Certificate fetch fails
Cause: Titania not running or certbot hasn't provisioned the cert yet.
Fix: Ensure Titania is up and certbot has run:
ansible-playbook sandbox_up.yml
ansible-playbook certbot/deploy.yml
The playbook falls back to a self-signed certificate if Titania is unavailable.
OAuth2 redirect loops
Cause: Casdoor application redirect URI doesn't match the service URL.

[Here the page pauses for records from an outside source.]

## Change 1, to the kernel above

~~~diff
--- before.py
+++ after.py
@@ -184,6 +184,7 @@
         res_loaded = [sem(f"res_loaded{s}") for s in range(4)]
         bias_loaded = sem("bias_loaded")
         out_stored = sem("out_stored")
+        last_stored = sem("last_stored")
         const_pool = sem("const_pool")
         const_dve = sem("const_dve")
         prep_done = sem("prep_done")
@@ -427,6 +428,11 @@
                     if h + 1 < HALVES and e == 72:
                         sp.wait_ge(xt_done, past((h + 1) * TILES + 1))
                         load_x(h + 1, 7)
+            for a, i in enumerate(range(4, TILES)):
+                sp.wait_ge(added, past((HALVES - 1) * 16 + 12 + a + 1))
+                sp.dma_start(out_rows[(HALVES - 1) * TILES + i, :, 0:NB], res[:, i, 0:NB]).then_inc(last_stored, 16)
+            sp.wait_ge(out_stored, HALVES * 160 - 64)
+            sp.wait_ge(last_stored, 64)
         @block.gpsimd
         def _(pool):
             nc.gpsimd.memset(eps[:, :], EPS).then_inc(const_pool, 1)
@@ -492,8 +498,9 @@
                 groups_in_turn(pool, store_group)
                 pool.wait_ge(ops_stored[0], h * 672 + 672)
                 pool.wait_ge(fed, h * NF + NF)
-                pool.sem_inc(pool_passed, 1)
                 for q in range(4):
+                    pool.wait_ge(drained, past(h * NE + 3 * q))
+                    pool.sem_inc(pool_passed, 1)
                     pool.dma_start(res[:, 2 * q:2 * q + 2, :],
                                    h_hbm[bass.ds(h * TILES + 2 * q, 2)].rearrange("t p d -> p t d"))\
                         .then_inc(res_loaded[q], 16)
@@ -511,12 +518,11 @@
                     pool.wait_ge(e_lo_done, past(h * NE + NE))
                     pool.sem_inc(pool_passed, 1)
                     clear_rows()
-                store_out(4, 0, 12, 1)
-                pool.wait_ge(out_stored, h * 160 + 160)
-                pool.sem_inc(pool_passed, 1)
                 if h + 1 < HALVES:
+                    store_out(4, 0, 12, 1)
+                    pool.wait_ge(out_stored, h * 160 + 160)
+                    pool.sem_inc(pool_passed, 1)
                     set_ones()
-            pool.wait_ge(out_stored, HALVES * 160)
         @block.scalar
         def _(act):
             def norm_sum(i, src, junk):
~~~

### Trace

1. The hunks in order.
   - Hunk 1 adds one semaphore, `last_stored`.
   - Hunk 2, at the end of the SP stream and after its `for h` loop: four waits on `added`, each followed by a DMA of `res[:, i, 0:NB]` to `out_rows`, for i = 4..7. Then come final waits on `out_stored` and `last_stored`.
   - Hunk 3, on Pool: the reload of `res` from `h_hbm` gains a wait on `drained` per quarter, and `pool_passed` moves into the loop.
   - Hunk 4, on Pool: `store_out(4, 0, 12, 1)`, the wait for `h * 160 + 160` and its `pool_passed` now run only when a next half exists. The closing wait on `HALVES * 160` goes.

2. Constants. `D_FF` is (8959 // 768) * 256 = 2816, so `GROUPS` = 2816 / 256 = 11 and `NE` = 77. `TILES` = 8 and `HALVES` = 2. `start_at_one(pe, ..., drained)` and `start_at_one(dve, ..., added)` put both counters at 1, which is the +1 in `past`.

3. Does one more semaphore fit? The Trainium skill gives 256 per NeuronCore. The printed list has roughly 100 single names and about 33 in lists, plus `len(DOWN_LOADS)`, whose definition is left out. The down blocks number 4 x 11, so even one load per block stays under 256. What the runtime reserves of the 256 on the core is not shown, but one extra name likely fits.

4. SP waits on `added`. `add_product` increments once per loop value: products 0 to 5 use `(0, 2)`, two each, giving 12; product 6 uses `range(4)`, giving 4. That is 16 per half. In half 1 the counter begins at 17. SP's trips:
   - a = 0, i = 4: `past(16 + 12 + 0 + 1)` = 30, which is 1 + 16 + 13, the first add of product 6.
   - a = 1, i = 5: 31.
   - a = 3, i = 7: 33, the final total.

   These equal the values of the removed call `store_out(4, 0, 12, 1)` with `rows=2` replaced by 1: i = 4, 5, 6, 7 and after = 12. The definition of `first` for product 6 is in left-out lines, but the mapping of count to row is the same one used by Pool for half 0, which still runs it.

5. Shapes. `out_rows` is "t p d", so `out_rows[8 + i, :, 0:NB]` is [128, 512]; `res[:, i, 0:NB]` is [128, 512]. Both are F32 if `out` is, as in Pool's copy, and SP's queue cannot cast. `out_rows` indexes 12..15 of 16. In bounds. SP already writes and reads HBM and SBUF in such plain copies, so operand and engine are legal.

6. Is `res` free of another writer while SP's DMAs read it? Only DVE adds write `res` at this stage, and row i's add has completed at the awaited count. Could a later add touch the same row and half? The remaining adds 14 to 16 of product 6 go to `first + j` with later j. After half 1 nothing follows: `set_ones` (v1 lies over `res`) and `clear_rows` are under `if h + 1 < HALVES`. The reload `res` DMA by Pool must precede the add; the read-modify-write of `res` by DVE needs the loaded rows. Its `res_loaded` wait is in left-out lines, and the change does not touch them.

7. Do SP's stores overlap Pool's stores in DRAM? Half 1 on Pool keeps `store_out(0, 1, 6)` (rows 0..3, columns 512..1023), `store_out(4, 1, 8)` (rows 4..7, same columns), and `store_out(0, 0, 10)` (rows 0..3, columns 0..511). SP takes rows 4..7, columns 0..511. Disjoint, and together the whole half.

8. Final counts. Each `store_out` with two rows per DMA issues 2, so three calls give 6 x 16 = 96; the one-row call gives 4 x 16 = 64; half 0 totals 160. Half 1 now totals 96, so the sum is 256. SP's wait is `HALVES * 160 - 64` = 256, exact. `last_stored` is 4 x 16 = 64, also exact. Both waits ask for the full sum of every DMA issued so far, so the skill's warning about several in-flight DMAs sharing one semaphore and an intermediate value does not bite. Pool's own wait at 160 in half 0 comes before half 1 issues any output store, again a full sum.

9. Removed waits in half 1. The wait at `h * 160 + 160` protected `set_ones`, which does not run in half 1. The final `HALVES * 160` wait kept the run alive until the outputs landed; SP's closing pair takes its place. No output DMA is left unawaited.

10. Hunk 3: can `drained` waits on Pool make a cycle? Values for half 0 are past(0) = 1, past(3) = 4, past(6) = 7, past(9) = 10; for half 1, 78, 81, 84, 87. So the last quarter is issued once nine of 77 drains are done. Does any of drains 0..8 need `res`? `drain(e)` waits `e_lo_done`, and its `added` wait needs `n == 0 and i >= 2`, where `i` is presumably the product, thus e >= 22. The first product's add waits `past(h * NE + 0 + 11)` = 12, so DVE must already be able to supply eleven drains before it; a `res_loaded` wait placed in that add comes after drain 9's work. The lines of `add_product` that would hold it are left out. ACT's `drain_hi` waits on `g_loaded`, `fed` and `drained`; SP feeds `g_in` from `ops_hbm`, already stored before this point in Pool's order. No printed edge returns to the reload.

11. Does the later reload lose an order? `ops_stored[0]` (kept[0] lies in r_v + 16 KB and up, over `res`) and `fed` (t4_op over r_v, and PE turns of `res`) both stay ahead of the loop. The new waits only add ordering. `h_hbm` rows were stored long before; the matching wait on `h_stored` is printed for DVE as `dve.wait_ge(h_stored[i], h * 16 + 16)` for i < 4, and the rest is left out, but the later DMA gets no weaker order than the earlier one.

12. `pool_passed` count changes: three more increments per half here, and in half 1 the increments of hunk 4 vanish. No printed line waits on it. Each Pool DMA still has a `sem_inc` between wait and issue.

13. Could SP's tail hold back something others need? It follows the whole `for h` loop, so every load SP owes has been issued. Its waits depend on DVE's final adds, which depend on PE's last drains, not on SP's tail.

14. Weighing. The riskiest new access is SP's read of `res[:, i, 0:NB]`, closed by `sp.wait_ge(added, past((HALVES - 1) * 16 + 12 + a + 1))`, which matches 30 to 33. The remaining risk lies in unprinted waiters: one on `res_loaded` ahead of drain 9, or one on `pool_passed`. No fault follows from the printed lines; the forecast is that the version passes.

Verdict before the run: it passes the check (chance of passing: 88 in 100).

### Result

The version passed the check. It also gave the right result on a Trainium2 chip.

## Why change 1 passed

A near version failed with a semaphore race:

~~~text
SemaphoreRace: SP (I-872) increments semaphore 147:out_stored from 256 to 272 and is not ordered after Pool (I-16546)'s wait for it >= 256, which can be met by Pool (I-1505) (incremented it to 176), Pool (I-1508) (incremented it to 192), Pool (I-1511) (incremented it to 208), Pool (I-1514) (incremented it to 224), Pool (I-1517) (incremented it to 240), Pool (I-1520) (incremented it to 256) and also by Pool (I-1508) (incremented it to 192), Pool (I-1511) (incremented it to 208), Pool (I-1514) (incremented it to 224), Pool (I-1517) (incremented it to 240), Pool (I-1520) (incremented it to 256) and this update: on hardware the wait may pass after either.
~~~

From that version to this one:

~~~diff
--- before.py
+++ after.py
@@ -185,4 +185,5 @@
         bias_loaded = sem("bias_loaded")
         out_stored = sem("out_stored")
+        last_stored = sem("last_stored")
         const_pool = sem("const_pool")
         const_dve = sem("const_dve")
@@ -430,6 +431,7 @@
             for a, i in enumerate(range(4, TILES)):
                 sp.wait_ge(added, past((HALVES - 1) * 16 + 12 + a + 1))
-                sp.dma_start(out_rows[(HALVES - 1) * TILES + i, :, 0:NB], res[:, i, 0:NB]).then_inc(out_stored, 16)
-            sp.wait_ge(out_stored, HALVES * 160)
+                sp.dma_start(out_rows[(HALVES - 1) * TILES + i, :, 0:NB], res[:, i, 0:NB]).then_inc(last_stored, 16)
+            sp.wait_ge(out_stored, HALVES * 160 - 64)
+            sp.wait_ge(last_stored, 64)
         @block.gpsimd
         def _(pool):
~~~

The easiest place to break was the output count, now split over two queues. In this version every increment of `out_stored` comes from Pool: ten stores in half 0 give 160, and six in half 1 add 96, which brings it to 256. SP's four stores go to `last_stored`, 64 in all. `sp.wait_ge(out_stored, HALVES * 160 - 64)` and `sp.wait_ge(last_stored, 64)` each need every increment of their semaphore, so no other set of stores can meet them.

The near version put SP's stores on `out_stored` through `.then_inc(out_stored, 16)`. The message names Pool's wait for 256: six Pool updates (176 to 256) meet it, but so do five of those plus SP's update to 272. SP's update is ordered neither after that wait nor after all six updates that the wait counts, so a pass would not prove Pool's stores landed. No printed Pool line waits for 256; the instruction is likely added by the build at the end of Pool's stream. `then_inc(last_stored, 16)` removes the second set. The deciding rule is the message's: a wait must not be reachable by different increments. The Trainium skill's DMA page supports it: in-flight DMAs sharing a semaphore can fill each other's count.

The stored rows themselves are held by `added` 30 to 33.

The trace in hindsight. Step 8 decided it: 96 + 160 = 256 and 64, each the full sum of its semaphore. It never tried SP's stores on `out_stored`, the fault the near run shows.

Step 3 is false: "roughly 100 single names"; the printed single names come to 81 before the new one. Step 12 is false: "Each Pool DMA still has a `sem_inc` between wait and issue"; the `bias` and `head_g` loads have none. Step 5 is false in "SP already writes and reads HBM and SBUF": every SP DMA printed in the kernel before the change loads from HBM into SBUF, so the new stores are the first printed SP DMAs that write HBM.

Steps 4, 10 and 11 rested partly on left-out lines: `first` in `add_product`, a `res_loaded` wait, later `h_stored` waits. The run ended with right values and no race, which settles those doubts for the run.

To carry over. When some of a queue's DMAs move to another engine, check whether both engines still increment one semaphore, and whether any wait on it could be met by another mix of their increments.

Fix: Verify redirect URIs match exactly:
- Grafana:
https://grafana.ouranos.helu.ca/login/generic_oauth - PgAdmin:
https://pgadmin.ouranos.helu.ca/oauth2/redirect - Prometheus:
https://prometheus.ouranos.helu.ca/oauth2/callback
Migration Notes
PPLG replaces the following standalone playbooks (kept as reference):
| Original Playbook | Replaced By |
|---|---|
prometheus/deploy.yml |
pplg/deploy.yml |
prometheus/alertmanager_deploy.yml |
pplg/deploy.yml |
loki/deploy.yml |
pplg/deploy.yml |
grafana/deploy.yml |
pplg/deploy.yml |
pgadmin/deploy.yml |
pplg/deploy.yml |
PgAdmin was previously hosted on Portia (port 25555). It now runs on Prospero via gunicorn (no Apache).